3. The image forming apparatus according to claim 1,

wherein the control unit makes the oscillating member oscillate with a first bias when the toner charge current applied to the toner charging unit is a first current value, and makes the oscillating member oscillate with a second bias larger than the first bias when the toner charge current applied to the toner charging unit is the second current value larger than the first current value.

4. The image forming apparatus according to claim 3,

wherein the control unit changes power supplied to the oscillating member from first power to second power, after a predetermined time has passed, when the toner charge current applied to the toner charging unit is changed from the first current value to the second current value.

5. The image forming apparatus according to claim 3,

wherein the control unit controls the amount of the liquid developer transported to the second transporting mechanism on the basis of the toner charge current applied to the toner charging unit.

6. The image forming apparatus according to claim 5,

wherein the control unit allows the liquid developer transported from the second transporting mechanism to be transported at a first transport amount when the toner charge current applied to the toner charging unit is the first current value, and allows the liquid developer transported from the second transporting mechanism to be transported at a second transport amount smaller than the first transport amount when the toner charge current applied to the toner charging unit is the second current value.

7. The image forming apparatus according to claim 1,

wherein the oscillating member is an ultrasonic vibrator.

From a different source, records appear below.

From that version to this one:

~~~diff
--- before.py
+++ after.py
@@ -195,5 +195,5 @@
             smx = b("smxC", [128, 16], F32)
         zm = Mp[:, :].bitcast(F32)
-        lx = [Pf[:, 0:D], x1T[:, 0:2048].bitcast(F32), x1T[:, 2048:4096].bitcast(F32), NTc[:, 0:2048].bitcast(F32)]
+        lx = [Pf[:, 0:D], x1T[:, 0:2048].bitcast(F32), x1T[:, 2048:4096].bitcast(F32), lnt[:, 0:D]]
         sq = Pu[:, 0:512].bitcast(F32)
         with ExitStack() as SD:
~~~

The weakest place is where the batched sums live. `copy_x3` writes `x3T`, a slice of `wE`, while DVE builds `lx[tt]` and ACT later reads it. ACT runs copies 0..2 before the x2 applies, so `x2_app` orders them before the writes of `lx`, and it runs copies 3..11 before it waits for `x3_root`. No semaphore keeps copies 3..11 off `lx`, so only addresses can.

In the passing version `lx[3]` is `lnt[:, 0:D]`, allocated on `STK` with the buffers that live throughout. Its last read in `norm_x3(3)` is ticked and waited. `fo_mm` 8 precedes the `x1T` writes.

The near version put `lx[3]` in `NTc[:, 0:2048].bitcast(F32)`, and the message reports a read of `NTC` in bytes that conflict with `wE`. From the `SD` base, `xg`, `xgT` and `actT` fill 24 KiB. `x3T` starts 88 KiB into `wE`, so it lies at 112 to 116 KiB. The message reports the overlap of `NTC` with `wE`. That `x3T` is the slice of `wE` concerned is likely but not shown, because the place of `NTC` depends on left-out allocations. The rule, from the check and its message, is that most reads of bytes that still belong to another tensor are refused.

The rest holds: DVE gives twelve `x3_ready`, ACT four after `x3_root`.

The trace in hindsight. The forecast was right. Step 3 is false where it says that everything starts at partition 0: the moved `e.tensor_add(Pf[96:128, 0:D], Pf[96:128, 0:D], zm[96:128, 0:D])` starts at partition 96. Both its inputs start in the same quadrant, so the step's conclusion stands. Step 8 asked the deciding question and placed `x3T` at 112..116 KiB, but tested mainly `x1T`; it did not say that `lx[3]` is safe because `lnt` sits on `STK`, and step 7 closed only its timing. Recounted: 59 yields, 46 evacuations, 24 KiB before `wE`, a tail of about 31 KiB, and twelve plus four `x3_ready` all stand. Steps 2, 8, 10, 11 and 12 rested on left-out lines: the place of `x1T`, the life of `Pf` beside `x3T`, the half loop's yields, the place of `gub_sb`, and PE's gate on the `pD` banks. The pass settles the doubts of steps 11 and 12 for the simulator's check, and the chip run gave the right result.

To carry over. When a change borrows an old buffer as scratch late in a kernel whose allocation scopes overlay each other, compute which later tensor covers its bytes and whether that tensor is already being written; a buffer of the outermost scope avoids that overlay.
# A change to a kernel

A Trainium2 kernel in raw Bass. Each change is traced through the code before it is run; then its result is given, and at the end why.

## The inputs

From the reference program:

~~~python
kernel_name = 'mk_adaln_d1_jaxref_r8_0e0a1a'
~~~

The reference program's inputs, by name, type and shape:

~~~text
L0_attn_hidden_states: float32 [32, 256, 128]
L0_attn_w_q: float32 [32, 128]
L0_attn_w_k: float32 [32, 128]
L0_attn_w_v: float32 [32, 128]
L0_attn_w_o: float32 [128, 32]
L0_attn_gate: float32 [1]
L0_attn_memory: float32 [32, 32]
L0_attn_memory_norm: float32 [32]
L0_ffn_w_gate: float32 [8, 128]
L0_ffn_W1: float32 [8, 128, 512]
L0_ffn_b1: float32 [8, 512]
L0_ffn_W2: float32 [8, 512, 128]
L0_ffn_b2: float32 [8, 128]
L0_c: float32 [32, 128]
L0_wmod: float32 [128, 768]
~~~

8. An image forming method comprising:

carrying a liquid developer containing toner and carrier liquid, which is stored in a developer storage disposed in a developing unit, to a developer carrier;

charging the liquid developer carried on the developer carrier with a toner charging unit;

developing a latent image formed on a latent image carrier with the liquid developer charged by the toner charging unit;

cleaning the developer carrier used for developing the latent image with a cleaning member;

applying vibration with power, which is adjusted on the basis of toner charge current applied to the toner charging unit, to the liquid developer collected by the cleaning member by using an oscillating member disposed in a first transporting path, and transporting the liquid developer from the first transporting path to the developer supply unit; and

transporting the liquid developer stored in the developer supply unit to the developer storage of the developing unit from a second transporting path.